Как-то вечером, несколько недель спустя, Чарли пошел на берег. Стояла облачная, непривычно холодная для этого времени года ночь. Молодежь набивалась в машины и гудела клаксонами, проезжая мимо Чарли. В такую погоду невольно думаешь, что лето уже кончилось. Чарли брел по пустынному пляжу, сунув руки в карманы. Пляж был частным, и он пребывал в одиночестве, поэтому, услышав всплеск, подумал, что какая-то рыба играет слишком близко к берегу. Но плеск раздался снова. Он повернулся и увидел Эйприл в тонком коротком летнем платье. Она вошла в воду и поплыла. На какой-то момент он посчитал видение галлюцинацией и огляделся в поисках Мика, но никого не нашел. Какое безумие – плавать в одиночку, особенно по ночам, когда вокруг ни души, когда растворяешься в море и исчезаешь. Даже с того места, где он стоял, можно было увидеть, насколько далеко она заплыла.

– Эй! – крикнул он. Но она, похоже, не слышала.

Он стал размахивать руками, но, не добившись результата, сбросил джинсы, футболку и туфли и направился к воде.

Холод ошеломил его так, что застучали зубы. Вода уже доходила до пояса, когда он наступил на острый камешек и сжался. Черт! О чем он думает! Кто она такая?

Он поплыл быстрее, но потерял ее из виду.

– Эй! – снова крикнул он, разрезая воду.

Где она? Что с ней стряслось!

– Эйприл! Эйприл! – надрывался он и вдруг увидел ее голову с мокрыми, темными от воды волосами. Когда она повернулась к нему, ее глаза светились, как две луны, и полнились удивлением.

– Судорога, – выдохнула она и поморщилась, когда он привлек ее к себе. Отяжелевшее от воды платье тянуло Эйприл вниз, но он обнял ее одной рукой и погреб к берегу другой.

– Я тебя поймал, – прошептал он.

На берегу стоял невыносимый холод. Чарли, дрожа, отдал ей футболку, а сам натянул немедленно ставшие влажными джинсы. Потер руки и только потом взглянул на нее:

– Вы в порядке? С чего вам вздумалось плавать одной? И почему вы даже не сняли платья.

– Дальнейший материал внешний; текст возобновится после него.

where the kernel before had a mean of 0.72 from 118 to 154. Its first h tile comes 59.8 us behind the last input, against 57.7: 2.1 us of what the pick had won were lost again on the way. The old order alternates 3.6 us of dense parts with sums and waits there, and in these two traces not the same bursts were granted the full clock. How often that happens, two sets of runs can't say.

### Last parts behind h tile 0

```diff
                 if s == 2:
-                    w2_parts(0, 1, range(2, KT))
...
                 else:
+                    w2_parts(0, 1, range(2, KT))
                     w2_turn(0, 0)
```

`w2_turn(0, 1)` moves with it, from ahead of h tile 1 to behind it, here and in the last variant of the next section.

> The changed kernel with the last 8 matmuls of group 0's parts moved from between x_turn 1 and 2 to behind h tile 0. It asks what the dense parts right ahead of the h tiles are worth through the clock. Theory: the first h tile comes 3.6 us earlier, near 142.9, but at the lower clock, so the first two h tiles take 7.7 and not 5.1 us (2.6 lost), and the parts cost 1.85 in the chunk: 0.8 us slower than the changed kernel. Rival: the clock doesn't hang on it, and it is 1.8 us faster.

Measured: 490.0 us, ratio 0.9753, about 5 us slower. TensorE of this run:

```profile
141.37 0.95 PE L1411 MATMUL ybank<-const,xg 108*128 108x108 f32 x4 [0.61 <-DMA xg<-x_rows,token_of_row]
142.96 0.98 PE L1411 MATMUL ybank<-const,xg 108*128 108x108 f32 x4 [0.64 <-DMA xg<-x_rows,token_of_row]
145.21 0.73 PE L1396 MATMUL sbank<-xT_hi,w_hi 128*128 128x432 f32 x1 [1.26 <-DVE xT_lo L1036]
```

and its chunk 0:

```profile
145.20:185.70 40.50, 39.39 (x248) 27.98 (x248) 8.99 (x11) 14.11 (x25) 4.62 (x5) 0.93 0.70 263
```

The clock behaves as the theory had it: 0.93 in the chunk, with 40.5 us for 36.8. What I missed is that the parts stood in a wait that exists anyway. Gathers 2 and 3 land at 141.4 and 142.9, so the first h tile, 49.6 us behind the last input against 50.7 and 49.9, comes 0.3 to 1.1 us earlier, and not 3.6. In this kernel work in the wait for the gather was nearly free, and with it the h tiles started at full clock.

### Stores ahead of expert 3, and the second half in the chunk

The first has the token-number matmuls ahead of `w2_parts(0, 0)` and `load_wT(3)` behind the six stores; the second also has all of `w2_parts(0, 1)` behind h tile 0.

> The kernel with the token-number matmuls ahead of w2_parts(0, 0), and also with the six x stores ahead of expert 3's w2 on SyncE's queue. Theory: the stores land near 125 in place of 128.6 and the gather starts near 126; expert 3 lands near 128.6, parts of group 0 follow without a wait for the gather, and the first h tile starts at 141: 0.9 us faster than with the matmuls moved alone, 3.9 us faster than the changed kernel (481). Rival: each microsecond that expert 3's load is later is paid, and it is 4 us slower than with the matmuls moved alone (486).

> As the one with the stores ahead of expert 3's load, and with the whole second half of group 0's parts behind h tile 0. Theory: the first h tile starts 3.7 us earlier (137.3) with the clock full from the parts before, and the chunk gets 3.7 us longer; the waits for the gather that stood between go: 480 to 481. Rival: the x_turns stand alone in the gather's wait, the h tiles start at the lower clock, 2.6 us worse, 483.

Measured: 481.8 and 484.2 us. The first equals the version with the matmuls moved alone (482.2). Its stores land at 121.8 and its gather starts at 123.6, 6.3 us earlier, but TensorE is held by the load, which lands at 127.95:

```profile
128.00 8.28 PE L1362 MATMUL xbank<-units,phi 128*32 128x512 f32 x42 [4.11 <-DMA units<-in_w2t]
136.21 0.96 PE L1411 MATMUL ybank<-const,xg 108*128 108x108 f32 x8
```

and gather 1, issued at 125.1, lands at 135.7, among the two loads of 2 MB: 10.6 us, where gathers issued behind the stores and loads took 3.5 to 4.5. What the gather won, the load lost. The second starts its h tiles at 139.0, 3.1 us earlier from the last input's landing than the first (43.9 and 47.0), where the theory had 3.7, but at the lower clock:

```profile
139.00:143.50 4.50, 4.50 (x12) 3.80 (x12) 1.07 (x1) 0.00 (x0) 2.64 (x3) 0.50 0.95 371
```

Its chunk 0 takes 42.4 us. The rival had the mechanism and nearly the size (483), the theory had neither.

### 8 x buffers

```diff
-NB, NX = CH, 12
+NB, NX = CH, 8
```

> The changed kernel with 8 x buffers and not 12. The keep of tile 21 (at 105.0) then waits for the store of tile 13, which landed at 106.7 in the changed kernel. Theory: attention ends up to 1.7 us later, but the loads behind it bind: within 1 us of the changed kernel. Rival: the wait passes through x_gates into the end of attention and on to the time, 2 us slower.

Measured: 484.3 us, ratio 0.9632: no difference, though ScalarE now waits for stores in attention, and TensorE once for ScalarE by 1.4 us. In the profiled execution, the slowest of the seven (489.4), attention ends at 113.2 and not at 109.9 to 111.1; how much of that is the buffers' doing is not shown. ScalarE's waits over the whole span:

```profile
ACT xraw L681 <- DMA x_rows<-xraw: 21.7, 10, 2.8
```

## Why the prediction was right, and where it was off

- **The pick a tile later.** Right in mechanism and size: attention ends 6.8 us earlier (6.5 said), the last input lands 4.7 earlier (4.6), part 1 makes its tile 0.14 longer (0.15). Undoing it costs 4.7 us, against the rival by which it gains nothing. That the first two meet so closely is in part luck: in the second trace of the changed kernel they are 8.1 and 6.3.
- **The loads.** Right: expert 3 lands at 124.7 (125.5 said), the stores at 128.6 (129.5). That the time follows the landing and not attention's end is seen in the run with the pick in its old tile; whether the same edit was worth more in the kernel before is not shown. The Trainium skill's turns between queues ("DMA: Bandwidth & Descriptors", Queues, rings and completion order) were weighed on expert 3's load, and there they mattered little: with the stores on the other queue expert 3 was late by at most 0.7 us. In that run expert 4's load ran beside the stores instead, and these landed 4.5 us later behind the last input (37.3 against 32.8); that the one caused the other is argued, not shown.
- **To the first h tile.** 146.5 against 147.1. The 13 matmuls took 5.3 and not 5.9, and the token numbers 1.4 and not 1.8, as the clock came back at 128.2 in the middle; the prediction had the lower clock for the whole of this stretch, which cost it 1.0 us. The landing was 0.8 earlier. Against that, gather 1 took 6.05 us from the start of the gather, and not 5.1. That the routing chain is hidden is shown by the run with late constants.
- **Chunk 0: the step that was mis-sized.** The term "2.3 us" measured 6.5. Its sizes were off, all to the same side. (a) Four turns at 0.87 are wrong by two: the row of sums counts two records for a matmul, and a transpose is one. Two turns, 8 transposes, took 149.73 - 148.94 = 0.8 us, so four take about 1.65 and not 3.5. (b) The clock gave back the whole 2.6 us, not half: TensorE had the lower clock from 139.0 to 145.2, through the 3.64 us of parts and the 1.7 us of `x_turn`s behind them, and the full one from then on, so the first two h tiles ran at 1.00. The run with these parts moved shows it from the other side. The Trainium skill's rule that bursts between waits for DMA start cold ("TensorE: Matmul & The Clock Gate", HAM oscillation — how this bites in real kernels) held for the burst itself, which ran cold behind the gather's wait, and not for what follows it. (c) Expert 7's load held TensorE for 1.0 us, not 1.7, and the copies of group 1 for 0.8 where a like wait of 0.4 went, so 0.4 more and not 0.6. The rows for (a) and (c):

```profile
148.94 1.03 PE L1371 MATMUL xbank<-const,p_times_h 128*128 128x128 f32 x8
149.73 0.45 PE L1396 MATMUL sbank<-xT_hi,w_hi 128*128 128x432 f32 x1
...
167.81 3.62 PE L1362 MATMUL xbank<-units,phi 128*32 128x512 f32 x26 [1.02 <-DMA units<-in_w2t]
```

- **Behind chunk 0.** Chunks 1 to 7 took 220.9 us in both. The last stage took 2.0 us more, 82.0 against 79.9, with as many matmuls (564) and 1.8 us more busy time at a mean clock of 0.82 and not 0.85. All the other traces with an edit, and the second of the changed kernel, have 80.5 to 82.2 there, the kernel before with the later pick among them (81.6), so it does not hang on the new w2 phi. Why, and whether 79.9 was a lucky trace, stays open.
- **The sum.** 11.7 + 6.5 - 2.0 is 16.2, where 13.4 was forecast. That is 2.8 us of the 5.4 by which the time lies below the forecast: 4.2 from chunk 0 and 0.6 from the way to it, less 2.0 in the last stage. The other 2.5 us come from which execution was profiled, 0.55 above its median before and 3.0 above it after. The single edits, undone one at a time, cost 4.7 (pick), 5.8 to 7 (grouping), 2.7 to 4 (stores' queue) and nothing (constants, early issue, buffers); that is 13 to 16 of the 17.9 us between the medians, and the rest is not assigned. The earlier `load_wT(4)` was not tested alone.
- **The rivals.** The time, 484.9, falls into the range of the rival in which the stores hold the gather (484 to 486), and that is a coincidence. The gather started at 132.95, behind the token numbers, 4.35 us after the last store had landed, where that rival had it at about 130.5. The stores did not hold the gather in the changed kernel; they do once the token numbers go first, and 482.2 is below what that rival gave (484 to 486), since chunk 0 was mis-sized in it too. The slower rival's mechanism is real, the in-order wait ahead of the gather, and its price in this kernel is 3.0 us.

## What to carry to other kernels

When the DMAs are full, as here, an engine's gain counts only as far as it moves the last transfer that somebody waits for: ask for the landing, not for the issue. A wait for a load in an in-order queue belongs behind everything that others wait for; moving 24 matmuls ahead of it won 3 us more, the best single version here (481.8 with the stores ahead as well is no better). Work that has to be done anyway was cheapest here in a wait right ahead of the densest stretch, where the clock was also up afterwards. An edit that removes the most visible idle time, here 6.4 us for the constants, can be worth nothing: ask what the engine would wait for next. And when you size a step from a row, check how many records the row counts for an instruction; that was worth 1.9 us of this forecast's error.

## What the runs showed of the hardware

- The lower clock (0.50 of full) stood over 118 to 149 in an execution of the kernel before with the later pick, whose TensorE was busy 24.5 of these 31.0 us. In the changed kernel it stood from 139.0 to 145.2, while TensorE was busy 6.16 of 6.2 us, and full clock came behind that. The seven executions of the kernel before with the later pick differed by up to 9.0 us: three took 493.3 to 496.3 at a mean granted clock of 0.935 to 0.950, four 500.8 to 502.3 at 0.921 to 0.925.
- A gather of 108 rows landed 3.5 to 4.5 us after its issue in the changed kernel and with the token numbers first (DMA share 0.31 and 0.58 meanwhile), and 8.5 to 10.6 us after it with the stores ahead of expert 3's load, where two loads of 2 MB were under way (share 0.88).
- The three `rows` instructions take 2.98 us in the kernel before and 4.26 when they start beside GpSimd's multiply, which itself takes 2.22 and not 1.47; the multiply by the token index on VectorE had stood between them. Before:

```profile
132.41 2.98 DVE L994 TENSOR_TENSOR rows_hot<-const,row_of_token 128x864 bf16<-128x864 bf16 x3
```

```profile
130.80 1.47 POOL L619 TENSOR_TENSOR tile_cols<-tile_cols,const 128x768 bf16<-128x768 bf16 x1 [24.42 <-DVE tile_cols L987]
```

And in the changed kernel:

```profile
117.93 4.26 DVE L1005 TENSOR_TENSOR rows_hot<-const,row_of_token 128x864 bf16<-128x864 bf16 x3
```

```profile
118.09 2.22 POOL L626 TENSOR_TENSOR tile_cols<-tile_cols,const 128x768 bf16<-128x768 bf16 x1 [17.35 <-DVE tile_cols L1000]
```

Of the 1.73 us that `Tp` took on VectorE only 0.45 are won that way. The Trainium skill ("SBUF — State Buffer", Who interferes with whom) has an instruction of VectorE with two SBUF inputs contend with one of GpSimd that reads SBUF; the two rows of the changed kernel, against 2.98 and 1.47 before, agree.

– А что вы делаете здесь один? – спросила она. Его футболка была длинна ей и могла бы сойти за платье. Синяк прошел, но она почему-то казалась обиженной и несчастной.

– Думаю, – ответил он.

– Я тоже. Решила, что купание прояснит голову. У меня не было купальника, вот я и осталась в платье.

Она одернула футболку.

– Позвольте угостить вас ужином, – выпалил Чарли.

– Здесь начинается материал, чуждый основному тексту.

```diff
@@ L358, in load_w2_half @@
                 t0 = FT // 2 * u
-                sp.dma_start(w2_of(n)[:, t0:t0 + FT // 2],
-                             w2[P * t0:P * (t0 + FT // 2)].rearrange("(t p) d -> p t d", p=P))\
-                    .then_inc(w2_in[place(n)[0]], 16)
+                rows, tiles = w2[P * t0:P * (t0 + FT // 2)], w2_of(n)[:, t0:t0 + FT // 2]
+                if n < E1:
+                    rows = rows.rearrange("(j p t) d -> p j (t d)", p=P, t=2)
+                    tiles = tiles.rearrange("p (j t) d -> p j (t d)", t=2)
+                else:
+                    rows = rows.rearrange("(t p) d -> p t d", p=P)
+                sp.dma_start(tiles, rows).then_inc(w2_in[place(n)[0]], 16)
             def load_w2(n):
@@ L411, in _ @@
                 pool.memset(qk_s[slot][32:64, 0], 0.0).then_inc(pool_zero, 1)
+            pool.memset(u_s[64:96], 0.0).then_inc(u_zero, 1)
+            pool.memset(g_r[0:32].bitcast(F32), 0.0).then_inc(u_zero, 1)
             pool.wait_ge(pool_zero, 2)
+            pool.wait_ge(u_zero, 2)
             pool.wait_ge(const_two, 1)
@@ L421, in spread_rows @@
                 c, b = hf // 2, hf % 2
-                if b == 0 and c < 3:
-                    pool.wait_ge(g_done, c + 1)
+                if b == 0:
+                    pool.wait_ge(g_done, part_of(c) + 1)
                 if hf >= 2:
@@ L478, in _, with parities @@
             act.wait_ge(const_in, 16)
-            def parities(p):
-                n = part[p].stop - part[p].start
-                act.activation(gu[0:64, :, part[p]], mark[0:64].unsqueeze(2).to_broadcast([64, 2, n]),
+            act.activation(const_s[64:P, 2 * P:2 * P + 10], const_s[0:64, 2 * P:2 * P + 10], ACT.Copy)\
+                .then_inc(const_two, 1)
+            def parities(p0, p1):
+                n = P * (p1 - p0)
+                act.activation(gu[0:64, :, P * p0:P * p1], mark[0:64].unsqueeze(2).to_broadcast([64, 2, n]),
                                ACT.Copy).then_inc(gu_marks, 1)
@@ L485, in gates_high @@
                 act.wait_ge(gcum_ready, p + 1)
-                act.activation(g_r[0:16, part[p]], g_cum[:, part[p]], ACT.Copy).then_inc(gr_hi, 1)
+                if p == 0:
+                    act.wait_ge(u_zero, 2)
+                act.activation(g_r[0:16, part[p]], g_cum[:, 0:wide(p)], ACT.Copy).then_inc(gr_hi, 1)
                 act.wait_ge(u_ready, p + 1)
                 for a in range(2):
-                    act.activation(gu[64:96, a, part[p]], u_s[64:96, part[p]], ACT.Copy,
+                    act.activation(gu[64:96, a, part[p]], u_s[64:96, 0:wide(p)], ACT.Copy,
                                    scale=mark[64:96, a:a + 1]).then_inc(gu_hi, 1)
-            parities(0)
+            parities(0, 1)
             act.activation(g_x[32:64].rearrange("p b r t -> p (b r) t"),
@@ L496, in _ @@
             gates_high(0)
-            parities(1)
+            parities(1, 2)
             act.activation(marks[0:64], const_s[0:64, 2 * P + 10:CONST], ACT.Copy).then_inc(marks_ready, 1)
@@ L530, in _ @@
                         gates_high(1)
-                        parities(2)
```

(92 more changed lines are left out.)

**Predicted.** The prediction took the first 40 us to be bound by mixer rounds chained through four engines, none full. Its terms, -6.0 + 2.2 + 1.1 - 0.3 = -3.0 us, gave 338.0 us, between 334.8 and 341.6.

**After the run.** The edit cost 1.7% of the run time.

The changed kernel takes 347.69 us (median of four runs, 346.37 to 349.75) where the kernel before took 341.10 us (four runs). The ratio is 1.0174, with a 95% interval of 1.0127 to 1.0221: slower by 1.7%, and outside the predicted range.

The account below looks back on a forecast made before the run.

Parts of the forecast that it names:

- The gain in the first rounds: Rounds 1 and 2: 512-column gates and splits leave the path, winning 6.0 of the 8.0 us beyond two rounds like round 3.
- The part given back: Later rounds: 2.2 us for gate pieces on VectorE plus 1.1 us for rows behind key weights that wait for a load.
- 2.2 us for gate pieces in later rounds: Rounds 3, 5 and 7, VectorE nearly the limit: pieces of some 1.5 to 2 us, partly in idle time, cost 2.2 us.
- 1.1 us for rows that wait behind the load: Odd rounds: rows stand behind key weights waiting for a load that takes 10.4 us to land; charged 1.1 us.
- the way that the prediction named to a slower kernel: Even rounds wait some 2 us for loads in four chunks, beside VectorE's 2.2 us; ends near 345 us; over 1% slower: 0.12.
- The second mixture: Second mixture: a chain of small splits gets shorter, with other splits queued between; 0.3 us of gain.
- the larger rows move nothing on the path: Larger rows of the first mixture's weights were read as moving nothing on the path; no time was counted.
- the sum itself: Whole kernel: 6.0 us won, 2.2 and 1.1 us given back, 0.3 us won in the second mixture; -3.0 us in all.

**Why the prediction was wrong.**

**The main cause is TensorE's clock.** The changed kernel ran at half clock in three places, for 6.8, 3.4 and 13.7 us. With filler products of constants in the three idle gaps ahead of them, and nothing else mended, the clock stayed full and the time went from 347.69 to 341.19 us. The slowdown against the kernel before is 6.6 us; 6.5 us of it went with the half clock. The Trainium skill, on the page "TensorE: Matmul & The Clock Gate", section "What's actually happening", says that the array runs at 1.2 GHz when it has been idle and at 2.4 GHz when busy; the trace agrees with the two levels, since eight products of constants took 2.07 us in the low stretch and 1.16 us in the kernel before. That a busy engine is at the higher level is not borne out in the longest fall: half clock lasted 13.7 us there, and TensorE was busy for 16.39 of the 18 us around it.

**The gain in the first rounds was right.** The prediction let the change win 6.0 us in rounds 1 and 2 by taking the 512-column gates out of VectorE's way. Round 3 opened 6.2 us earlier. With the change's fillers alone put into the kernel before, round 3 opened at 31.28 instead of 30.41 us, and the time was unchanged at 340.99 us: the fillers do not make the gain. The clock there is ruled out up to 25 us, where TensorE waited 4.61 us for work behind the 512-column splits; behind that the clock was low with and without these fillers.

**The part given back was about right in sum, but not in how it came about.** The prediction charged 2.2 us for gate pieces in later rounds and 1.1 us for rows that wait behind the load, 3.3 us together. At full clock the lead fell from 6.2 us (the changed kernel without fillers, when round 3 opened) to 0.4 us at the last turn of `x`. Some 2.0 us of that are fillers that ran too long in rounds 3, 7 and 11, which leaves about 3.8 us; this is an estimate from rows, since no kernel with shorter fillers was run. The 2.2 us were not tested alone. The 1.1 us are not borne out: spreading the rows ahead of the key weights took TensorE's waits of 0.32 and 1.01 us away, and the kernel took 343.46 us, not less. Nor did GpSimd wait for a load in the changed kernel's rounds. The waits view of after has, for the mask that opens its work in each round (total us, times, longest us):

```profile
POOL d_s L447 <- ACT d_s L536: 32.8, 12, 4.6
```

– Ужин? Но уже начало первого. И почему я должна с вами ужинать?

– Потому что… я спас вам жизнь, – неловко пробормотал он.

– Но мне не грозила опасность.

Она оглядела себя и словно только сейчас увидела, что на ней его футболка.

– Спасибо.

Он протянул руку:

– Чарли Нэш. Я часто заходил в вашу пиццерию.

Опять он ведет себя как последний идиот! К чему ей помнить всех посетителей?

Она кивнула и пожала ему руку:

– Эйприл. Эйприл Джорган. И мне пора домой.

– Я провожу вас.

– Я живу не в слишком роскошном квартале, – бросила она.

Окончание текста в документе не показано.